Damascus, Syria: Dust, Dates, and a Whole Lotta Unexpected
okay, so. damascus. where do i even begin? i’m a botanist, right? I spend my days cataloging ferns and arguing about the proper pH level for orchids. and then i end up here. 167541… that’s the number on my visa, apparently. feels important. 1760587307… no clue. maybe a serial number for a particularly stubborn date palm?
I just checked and it’s… a sort of pewter sky right now, clinging low and heavy. not exactly sunshine and roses, but it’s got a certain… grit to it. the air smells like dust and something sweet, like overripe figs. i’m not complaining, honestly. it’s real.
I’m staying in this tiny guesthouse near the Old City. it’s… charmingly chaotic. the plumbing is… an experience. but the owner, Fatima, makes the best mint tea i’ve ever had. seriously. i’d sell my entire collection of rare ferns for another cup.
Someone told me that the souks are a must-see, but to watch your pockets. apparently, there’s a whole network of… let’s just say enthusiastic vendors. i’m trying to be careful, but it’s hard when everything is so vibrant and tempting. I found this incredible spice merchant - he had saffron that smelled like sunshine and roses. I bought way too much.
I spent a good chunk of yesterday wandering around the *Citadel of Damascus. It’s… massive. Layers and layers of history piled on top of each other. Roman ruins, Crusader castles, Umayyad palaces… it’s a bit overwhelming, to be honest. I felt like i was walking through a textbook. I’d recommend checking out TripAdvisor for some background info before you go - https://www.tripadvisor.com/Attraction_Review-g297662-d153373-Reviews-Damascus_Citadel-Damascus_Damascus_Province.html.
“Don’t trust anyone who offers you a ‘special price’ on carpets,” a very drunk man told me at a cafe last night. “They’ll charge you double and then tell you it’s a family heirloom.”

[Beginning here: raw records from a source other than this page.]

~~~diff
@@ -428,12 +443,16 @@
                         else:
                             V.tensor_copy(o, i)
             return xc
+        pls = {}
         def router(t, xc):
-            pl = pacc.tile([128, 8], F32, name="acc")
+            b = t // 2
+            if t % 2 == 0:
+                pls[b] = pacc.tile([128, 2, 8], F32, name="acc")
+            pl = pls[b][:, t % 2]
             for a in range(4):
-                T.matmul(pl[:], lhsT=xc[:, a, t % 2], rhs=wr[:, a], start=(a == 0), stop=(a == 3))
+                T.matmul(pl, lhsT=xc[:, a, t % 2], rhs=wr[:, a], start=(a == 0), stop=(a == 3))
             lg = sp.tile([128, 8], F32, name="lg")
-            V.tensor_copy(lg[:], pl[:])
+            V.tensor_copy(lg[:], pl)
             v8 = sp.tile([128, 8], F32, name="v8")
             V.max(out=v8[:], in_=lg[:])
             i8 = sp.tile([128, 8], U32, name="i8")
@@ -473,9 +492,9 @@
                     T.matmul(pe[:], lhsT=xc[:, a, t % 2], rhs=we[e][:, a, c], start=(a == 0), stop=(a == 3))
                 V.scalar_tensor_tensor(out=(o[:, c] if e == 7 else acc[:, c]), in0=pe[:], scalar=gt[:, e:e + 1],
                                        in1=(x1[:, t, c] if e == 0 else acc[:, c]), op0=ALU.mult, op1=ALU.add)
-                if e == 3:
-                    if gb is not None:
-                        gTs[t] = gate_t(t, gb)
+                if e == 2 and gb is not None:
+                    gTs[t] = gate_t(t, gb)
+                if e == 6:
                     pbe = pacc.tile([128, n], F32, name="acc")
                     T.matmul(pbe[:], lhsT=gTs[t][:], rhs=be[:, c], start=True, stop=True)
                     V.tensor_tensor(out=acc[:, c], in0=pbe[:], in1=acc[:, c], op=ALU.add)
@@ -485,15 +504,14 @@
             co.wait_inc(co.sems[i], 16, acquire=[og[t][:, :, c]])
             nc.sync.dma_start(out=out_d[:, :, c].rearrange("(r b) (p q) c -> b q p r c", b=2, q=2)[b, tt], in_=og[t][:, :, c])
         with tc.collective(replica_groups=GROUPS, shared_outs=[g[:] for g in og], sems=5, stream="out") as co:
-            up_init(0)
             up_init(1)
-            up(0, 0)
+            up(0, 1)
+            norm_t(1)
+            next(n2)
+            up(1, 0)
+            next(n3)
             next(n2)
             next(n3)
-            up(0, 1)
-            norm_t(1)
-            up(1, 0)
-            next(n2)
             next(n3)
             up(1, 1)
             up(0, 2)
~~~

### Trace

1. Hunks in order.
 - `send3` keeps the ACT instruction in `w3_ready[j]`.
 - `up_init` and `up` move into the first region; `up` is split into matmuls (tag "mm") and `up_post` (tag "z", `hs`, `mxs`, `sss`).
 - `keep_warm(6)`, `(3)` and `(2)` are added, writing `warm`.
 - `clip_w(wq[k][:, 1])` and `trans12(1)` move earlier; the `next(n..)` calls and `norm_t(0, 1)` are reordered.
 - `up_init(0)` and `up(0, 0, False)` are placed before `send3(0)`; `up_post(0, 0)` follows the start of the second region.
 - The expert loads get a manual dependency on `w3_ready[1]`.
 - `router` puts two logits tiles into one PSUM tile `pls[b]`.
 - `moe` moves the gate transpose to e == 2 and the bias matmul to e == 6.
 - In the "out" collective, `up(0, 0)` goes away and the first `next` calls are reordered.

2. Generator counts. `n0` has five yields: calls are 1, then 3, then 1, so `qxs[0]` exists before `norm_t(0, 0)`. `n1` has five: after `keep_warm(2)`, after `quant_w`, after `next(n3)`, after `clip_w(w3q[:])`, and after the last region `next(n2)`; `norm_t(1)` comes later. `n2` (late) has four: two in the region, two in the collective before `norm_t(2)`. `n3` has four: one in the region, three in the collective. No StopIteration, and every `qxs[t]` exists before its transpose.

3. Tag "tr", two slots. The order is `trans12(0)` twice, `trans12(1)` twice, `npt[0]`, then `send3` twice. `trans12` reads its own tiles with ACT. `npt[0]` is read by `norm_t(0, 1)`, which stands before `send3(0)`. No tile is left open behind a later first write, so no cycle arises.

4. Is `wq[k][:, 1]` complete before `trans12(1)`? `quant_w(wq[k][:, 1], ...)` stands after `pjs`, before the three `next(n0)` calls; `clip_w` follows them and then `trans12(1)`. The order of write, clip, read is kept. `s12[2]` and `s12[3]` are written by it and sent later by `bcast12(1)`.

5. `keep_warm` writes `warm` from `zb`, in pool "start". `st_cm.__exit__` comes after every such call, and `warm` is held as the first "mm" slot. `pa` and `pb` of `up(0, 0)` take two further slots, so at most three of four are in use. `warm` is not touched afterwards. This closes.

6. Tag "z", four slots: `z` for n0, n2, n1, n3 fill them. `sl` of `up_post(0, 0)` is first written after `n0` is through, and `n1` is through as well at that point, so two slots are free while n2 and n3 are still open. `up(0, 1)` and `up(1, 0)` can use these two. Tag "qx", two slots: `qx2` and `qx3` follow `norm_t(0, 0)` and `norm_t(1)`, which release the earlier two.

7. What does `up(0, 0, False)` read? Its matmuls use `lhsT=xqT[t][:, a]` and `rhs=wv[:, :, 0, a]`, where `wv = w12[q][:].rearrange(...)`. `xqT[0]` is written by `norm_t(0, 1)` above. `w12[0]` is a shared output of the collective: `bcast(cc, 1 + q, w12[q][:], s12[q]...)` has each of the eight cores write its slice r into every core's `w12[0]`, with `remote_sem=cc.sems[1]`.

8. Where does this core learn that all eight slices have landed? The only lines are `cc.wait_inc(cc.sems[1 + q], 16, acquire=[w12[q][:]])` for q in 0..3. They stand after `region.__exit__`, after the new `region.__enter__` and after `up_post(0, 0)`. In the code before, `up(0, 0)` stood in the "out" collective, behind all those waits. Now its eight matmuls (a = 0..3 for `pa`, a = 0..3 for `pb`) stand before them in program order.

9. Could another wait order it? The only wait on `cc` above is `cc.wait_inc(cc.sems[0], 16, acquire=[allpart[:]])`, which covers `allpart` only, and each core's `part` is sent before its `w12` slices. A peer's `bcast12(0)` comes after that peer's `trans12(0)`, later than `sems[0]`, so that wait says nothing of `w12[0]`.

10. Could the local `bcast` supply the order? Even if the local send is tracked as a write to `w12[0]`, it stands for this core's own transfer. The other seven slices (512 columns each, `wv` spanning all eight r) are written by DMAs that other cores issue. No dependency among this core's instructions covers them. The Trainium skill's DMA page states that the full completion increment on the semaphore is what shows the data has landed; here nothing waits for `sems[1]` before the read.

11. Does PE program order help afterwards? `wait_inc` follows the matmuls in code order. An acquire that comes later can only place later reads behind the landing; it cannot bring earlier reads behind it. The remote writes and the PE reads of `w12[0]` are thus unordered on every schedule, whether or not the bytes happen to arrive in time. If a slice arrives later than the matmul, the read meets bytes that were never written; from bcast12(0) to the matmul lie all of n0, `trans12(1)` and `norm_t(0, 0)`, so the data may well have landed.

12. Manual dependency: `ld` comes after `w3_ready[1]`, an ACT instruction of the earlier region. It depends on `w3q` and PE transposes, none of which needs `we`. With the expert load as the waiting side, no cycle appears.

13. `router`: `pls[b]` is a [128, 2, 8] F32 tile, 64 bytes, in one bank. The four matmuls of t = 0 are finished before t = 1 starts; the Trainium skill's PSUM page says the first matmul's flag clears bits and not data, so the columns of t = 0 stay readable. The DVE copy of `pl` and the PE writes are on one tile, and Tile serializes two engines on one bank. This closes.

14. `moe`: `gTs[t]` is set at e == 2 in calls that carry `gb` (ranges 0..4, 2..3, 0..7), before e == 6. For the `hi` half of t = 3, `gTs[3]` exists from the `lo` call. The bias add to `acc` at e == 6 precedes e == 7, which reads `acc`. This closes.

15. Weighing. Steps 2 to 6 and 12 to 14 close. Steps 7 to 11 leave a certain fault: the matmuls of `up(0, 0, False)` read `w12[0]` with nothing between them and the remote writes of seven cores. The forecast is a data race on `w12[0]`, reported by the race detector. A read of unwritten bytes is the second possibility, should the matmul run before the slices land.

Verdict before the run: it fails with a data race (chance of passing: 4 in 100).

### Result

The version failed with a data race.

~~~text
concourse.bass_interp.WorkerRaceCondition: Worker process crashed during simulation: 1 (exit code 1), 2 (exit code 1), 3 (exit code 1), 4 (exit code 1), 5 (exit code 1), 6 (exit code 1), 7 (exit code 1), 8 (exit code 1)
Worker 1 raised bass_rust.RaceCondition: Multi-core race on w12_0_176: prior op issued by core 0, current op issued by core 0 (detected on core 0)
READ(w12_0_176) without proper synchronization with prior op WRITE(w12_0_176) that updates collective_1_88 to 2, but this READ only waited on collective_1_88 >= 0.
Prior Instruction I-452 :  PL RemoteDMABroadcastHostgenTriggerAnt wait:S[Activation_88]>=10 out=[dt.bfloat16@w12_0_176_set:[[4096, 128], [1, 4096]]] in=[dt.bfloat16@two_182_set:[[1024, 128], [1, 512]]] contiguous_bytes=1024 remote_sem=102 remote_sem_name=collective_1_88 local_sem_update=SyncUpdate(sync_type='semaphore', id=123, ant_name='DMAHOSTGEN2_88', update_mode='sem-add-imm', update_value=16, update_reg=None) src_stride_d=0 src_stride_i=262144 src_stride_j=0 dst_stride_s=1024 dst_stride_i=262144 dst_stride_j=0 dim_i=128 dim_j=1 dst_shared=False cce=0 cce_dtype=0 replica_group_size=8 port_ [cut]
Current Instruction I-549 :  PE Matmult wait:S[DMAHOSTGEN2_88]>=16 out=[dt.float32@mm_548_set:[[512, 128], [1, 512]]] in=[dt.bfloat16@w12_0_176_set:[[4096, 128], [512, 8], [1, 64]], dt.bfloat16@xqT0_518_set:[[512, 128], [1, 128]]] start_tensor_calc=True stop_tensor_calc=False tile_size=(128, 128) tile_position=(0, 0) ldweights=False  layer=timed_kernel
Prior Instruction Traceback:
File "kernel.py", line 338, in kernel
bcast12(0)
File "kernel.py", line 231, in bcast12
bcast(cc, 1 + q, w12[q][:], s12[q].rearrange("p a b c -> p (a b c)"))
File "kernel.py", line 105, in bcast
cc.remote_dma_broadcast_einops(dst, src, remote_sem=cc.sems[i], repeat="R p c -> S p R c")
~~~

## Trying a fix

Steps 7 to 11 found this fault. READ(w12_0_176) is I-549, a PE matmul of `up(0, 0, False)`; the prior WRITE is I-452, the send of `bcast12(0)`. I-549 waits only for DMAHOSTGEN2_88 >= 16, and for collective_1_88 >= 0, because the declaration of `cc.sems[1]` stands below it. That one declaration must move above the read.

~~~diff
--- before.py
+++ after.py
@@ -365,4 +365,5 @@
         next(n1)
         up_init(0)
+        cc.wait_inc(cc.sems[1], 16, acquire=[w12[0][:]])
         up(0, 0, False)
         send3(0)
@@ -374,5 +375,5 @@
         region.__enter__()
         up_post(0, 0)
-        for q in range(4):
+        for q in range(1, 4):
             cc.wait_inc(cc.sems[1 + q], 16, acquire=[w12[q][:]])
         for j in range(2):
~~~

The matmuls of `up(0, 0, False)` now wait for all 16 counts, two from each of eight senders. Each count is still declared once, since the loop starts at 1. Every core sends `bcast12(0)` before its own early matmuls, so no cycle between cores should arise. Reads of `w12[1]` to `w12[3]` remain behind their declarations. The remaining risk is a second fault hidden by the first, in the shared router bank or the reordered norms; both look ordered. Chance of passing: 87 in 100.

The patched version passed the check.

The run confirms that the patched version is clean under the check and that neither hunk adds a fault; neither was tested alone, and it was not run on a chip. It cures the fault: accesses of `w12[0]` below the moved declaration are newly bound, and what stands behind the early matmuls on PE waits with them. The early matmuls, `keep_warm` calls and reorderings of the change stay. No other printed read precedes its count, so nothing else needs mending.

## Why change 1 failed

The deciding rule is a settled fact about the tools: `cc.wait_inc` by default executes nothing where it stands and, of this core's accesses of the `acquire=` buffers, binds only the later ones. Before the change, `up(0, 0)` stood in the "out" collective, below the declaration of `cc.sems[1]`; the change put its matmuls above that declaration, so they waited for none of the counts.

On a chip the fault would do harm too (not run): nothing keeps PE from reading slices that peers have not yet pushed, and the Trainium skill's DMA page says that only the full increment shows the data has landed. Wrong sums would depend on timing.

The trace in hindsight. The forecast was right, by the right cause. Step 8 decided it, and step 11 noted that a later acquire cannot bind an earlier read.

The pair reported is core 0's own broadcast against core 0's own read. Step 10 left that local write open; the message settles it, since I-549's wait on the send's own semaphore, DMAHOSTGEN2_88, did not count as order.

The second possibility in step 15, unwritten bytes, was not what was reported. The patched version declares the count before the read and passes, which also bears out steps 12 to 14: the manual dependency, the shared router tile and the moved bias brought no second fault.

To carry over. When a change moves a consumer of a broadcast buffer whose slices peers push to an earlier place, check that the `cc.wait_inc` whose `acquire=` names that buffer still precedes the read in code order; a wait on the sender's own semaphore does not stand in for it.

I’m trying to learn a little Arabic. it’s… challenging. but the locals are incredibly patient. I managed to order a falafel sandwich today without completely embarrassing myself. small victories, right?
If you get bored, Homs and Aleppo are just a short drive away. I’m not planning on going anytime soon, though. Damascus has enough to keep me occupied for now.
I’ve been documenting all the plants I can find. The resilience of life here is astonishing. Even in the midst of all this… everything, there are flowers pushing through the cracks in the pavement. I’m hoping to write a paper about it when i get back.
I found a really interesting forum about local plants and gardens - https://www.syriaflowers.com/. It’s mostly in Arabic, but Google Translate is my best friend.
“The best hummus is at Abu Hassan’s,” someone whispered to me, leaning in conspiratorially. “But go early. It sells out fast.”
I’m also trying to find some good local art. I saw a few interesting murals in the Al-Midan* district. I’m hoping to connect with some street artists. I’m checking out Yelp for recommendations - https://www.yelp.com/search?find_desc=street+art&find_loc=Damascus%2C+Syria.
The weather, as i mentioned, is… subdued. The temperature is hovering around 11.48 degrees Celsius, feels like 9.62. Pressure is 1015, humidity is 36. Ground level is 940. Not exactly beach weather, but it’s… manageable.
I’m not sure how long I’ll be here. But for now, I’m embracing the chaos. It’s a far cry from my perfectly curated fern collection, but it’s… real. And sometimes, that’s all you need.